Arthur thinks about pollen on flowers, dust from a dog digging, and smoke from a grill

I keep an eye out for the things that can cause my breathing problems. My doctor calls those things "triggers."

It took a while for my parents and me to figure out what my triggers are. After a while, we learned that things like dust, pollen from plants, and smoke in the air give me problems. So I try to watch out for those things.

I know other kids who have different triggers. They have problems when they spend too much time around a cat, or when they run.

Arthur holds his asthma plan, thinking about the pill he takes and the inhaler he uses

Medicines help my asthma too. So I make sure to always take mine like I'm supposed to. I take a pill every day. And I use my inhaler when I need it.

Sometimes when other kids see my inhaler, they want to learn about it. So I tell them what it does. But I never share my inhaler. The medicine in it helps me because I need it. But it could hurt kids who don't need it.

I also have a special plan for what to do if I start to have trouble breathing. Grown-ups like my school nurse and my camp leader have copies of my plan too. That way, they know how to help me if I need it.

Arthur and his camp leader show each other their inhalers

And guess what? I learned that my camp leader has asthma too! So she knows all about asthma plans and inhalers. Her inhaler looks different than mine. But they both do the same thing.

My camp leader said she learned she had asthma when she was my age. She told me about all kinds of famous people who have asthma too. Even actors, and presidents, and sports stars!
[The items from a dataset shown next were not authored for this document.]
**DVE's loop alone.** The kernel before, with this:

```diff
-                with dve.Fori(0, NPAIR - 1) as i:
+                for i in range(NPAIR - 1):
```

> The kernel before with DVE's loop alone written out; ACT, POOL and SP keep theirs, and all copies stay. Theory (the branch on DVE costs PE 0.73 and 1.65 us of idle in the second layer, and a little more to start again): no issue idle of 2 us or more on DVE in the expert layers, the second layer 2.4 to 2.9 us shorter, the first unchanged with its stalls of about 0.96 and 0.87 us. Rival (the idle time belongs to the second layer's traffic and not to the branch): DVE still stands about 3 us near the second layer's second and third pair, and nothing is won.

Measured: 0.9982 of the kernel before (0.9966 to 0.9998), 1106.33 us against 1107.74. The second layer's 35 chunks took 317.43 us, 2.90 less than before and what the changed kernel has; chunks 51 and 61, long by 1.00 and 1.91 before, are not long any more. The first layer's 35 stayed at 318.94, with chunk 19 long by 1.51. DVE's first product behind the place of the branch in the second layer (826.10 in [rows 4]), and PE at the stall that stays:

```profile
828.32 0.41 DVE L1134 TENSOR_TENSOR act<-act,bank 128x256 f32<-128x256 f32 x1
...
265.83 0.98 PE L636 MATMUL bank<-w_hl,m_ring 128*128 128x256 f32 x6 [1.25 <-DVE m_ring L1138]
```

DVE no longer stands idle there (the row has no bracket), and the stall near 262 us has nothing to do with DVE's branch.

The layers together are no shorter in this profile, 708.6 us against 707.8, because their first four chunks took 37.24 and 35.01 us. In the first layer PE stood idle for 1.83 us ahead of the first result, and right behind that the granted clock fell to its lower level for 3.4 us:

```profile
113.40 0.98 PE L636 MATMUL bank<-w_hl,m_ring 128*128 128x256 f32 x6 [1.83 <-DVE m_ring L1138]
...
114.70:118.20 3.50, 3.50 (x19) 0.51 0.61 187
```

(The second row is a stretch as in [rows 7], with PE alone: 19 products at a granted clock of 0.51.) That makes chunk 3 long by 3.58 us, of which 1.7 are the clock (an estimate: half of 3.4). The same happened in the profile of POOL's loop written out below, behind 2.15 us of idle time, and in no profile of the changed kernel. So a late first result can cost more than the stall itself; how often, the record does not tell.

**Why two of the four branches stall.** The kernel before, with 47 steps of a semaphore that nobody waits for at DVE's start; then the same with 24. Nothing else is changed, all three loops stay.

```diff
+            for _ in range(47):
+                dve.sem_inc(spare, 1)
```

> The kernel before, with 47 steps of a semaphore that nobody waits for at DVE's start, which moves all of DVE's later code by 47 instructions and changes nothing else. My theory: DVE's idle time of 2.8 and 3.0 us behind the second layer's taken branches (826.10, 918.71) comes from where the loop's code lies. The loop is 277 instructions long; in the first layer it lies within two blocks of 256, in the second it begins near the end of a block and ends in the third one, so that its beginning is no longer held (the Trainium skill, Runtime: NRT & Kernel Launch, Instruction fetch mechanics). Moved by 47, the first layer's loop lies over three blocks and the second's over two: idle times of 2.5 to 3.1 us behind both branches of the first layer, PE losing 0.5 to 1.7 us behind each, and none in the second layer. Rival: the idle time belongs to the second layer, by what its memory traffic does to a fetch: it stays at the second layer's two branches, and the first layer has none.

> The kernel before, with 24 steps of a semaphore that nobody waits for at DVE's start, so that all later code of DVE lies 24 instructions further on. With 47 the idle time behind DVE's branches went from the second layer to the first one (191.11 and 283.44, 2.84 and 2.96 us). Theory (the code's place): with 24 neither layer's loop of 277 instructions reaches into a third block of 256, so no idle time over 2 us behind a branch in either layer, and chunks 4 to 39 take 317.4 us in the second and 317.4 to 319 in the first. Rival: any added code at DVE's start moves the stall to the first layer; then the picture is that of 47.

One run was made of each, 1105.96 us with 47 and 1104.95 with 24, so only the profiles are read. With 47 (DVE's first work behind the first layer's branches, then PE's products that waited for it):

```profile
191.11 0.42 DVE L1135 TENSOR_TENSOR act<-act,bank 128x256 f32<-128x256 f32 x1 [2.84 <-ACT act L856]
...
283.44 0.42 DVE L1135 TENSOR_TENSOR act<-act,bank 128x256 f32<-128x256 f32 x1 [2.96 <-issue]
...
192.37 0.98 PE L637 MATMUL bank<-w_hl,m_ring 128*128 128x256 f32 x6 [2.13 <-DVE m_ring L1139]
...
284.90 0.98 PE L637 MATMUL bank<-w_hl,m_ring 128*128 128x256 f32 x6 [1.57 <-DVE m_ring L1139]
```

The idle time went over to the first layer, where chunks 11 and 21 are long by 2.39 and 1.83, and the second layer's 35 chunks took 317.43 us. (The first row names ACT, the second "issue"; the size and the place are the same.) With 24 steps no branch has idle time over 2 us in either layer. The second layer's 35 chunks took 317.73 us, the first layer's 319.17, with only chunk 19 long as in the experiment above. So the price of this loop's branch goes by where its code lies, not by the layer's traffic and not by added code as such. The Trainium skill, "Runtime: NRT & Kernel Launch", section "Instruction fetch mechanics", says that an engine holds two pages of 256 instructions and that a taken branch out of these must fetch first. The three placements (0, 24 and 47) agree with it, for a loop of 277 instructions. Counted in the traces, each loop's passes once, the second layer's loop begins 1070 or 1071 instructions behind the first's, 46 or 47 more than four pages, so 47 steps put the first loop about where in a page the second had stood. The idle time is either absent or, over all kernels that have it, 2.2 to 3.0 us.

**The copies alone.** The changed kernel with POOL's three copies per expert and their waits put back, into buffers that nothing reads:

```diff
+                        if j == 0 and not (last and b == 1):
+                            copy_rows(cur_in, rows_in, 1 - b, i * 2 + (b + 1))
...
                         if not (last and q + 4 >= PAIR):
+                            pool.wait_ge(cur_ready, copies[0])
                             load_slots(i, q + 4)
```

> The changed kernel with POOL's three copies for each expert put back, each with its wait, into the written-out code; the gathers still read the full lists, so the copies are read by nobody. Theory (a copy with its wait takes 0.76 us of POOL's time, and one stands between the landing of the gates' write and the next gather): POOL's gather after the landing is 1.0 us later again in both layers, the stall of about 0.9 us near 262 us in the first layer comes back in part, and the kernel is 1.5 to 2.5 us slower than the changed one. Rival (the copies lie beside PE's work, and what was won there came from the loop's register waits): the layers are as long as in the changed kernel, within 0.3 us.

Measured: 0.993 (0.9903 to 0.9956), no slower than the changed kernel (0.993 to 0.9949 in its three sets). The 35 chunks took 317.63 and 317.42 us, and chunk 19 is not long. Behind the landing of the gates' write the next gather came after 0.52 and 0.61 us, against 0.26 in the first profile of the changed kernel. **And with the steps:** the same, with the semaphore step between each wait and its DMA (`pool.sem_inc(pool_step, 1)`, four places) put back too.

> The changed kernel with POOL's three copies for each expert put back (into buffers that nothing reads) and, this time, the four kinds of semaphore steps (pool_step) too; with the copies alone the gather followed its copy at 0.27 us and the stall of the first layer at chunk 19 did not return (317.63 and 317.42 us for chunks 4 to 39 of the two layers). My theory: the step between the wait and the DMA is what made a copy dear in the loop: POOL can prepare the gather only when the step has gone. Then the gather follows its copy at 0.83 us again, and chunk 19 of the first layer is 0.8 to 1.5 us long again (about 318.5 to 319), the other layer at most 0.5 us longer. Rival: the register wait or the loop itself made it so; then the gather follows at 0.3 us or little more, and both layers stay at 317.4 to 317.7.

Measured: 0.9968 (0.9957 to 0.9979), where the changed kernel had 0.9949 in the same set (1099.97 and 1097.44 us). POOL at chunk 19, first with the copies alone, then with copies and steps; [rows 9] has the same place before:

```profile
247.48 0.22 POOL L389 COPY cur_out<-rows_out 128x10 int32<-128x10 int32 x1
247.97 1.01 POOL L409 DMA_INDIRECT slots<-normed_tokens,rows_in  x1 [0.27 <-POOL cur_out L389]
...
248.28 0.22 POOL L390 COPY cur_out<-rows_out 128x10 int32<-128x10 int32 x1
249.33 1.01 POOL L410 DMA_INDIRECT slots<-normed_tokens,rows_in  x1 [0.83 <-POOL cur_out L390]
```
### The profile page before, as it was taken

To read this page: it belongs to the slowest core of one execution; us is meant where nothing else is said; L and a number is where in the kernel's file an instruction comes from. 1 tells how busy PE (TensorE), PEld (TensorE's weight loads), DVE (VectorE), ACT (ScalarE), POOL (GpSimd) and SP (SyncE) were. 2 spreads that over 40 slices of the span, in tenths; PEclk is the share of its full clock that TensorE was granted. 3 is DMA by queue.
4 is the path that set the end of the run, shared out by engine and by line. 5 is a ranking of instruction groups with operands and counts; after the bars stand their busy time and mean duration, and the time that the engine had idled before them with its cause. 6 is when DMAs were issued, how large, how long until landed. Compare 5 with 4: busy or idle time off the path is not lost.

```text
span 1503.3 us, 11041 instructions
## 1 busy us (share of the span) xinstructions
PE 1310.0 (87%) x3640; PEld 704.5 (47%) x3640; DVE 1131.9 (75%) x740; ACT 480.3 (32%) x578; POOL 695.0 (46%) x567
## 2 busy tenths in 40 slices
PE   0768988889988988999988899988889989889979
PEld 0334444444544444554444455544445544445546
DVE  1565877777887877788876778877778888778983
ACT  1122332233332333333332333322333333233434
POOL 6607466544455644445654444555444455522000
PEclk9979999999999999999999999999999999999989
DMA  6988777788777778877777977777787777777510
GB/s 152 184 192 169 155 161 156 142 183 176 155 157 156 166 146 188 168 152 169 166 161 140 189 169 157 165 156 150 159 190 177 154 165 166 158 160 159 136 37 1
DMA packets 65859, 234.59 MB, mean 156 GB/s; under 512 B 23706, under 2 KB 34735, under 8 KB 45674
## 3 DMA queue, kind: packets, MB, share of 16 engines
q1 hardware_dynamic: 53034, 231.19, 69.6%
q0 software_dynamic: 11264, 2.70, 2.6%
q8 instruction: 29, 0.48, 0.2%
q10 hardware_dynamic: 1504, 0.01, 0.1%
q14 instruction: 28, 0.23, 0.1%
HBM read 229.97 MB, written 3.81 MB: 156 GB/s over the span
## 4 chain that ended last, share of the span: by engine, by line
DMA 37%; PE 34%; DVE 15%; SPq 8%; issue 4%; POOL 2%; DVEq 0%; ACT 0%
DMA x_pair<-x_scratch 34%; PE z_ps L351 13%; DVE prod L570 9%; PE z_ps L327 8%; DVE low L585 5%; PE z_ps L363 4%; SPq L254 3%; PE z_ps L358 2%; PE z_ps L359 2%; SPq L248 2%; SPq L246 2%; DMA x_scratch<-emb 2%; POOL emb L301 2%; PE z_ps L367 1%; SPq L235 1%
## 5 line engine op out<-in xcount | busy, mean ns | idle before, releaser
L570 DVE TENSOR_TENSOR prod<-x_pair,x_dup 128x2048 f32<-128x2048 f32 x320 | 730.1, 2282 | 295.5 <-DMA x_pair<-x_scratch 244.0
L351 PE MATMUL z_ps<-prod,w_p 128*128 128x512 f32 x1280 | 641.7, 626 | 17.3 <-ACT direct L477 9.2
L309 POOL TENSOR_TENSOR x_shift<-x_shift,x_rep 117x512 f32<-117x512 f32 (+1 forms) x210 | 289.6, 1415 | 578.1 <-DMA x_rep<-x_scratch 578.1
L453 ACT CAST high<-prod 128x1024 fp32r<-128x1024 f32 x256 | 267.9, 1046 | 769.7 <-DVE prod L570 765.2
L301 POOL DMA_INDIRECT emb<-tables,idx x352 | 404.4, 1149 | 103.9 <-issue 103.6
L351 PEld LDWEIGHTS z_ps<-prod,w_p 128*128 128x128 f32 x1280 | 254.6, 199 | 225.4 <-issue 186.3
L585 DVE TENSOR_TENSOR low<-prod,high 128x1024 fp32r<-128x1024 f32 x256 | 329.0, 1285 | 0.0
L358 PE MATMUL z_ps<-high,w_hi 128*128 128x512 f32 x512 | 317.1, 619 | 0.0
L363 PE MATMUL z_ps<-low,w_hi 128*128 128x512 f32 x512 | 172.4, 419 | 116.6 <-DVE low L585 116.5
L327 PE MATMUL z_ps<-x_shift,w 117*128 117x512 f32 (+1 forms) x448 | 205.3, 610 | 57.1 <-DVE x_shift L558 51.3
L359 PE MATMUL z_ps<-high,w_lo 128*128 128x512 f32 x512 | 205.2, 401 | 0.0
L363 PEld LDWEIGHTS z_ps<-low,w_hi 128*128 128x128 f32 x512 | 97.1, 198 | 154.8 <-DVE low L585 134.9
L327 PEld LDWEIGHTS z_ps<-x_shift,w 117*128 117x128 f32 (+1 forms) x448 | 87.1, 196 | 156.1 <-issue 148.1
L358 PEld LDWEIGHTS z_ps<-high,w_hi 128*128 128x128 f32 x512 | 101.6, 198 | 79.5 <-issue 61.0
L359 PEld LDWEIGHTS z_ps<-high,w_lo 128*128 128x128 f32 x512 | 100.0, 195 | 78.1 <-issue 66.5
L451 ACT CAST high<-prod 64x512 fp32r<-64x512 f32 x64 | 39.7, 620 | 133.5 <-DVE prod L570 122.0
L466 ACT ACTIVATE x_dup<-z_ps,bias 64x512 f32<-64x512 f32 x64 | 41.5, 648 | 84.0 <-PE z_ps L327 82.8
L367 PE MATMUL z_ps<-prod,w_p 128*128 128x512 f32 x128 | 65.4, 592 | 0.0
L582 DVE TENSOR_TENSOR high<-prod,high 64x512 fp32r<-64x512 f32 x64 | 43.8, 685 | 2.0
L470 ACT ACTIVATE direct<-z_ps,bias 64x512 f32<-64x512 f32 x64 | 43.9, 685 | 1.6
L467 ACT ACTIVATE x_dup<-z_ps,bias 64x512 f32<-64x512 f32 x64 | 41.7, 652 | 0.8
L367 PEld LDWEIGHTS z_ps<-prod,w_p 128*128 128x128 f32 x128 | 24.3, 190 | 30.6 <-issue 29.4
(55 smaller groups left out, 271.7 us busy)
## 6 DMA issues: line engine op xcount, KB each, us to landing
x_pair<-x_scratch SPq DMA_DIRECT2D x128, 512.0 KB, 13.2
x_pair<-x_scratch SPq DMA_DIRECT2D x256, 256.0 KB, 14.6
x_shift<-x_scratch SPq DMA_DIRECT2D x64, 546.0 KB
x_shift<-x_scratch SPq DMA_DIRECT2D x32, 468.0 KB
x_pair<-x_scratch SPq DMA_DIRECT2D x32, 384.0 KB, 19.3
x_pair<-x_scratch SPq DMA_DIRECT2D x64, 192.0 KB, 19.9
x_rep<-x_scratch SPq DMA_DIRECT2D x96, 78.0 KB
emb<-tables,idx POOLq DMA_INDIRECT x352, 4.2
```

Arthur and his camp leader run a three-legged race

Even though I have asthma, I can still do most things other kids can do. I just make sure I pay attention to how I'm feeling. And I tell a grown-up if I start to feel the signs of an asthma episode. Then we follow my plan for what to do.

On the last day of camp, I even won the three-legged race with my camp leader!

She said, "Arthur, we make a good camp team! When you get older, you could be a camp leader too."

That sounds like a pretty good job. I told her that if I decide not to be an actor or the president, then I'll think about it.

What things does Arthur do to help his asthma that might help you too? How does it feel to you when you start to have an episode? Do you know what your asthma triggers are yet? If not, what might help you figure them out?